風の日
最初は、何をその程度のことで、と笑い飛ばした。
次に、どうしたんだお前らしくない、と訝った。
最後に、知らされたその本当の理由に彼は、
――彼は。
直線鬼、と呼ばれた男の顔を、福富は正面から見据えてこう言った。
「レース中以外で、その顔を見るのははじめてだな」
「寿一」
左頬に巨大なガーゼを貼り付けて、不自由そうに顔を歪める福富を新開はただ睨みつけていた。強張ったその表情は苦笑のようにも、痛みを堪えているようにも受け取れる。
実際、痛むのに違いなかった。箱根の山道で、インターハイのトップを争う走りの最中に落車したのだ。骨折していないのは幸いだったが、派手に擦り剥いた手足や背中の傷はまだ癒えるどころではないだろう。
……それに何より。
「その顔だと、もう耳に入ったのか」
「……」
「誰から、とは訊かん」
「あァ。俺も言わない」
ぱり、ぱり、と、仔ウサギが青い葉を齧る音がする。
飼育小屋の中にはもう何羽かの先住ウサギがいて、世界を小さなダンボールで仕切られたこのウサギも、もう少し育ったら彼らと同じように生きることになるだろう。ただひたすら自分の食欲を満たすので夢中になっている、このか弱い生き物の前で対峙するのは二回目だった。
ただ、と新開は思う。
ただ、あの時とはまるで立場が逆転しちまったなァ、寿一。
「否定しないのか?」
「しない」
「弁明は」
「何も」
「寿一」
「結果は結果だ。過ぎてしまったことだ。もう、……変わらない」
「……そっか」
ちらりと仰いだ空は青かった。命の抜け殻に触れた日と、インハイを辞退した日と、インハイ当日と、まるで同じ色をしている。最近はこんな色の空ばかりを覚えている気が、新開はした。深く吐き出す息が、ひどく苦い。
「それじゃ、一応訊くよ。左と右、どっちがいい?」
「……両頬にこれを貼るのは勘弁だな。飯も食い辛そうだ」
「そうか」
強く握った、慣れない拳は爪が掌に食い込んでやけに痛かった。
鈍い打撃音、指の骨が折れたかと思うような衝撃、ぐらりと傾ぐ福富の上体。それら全てがスローモーションの世界に見えて、新開は奥歯を噛み締める。ガシャン、と音を立てて大柄な体躯が飼育小屋の金網にぶつかる。

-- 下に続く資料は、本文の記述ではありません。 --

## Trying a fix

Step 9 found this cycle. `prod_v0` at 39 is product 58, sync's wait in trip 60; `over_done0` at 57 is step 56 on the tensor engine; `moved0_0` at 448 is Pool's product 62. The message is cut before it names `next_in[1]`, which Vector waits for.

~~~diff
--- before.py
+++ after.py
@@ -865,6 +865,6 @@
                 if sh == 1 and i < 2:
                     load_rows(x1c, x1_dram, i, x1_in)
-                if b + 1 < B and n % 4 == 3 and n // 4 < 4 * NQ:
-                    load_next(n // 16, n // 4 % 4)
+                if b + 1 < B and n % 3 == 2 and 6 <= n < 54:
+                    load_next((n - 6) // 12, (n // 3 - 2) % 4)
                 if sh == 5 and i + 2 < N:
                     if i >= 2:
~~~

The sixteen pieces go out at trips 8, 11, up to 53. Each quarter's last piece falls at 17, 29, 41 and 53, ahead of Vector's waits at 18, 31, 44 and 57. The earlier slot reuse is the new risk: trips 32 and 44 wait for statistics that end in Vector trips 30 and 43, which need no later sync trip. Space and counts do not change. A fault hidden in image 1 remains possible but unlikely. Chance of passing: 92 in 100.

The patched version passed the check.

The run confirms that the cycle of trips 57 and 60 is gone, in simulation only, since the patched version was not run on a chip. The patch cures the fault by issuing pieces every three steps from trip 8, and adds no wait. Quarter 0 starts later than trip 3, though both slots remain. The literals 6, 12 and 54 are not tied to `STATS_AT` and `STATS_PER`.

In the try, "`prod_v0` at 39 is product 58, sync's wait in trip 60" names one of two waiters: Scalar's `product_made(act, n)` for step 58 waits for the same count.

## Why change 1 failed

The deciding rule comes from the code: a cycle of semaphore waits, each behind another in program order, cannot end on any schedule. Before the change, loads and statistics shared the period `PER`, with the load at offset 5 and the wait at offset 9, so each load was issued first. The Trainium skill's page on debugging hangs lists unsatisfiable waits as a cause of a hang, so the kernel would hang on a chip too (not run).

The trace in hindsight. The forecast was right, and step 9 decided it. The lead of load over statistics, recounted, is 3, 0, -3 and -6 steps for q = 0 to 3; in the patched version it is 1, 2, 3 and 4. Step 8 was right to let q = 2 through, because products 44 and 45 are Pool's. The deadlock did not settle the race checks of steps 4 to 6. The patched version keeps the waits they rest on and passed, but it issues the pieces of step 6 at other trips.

中のウサギたちを驚かせてしまったかな、薄く、思った。
「……どうして」
手加減など、一切せずに殴り飛ばした。そうでなければ新開も、福富も納得などできないだろうから。
大きく肩を上下させ、酸素を肺へと送り込む。
それは慣れない動きに体がついていっていないから、ではなく。
「なんで。……って、問い詰めたいところだけど」
「……」
平静を装っても、震える声は隠せなかった。同年代のうちでは大人びた雰囲気を纏う新開だが、今は普段の飄々とした態度の面影すらない。何かを堪えて眉間に皺を刻む鬼神の顔に、福富もまた辛そうに眉を顰めた。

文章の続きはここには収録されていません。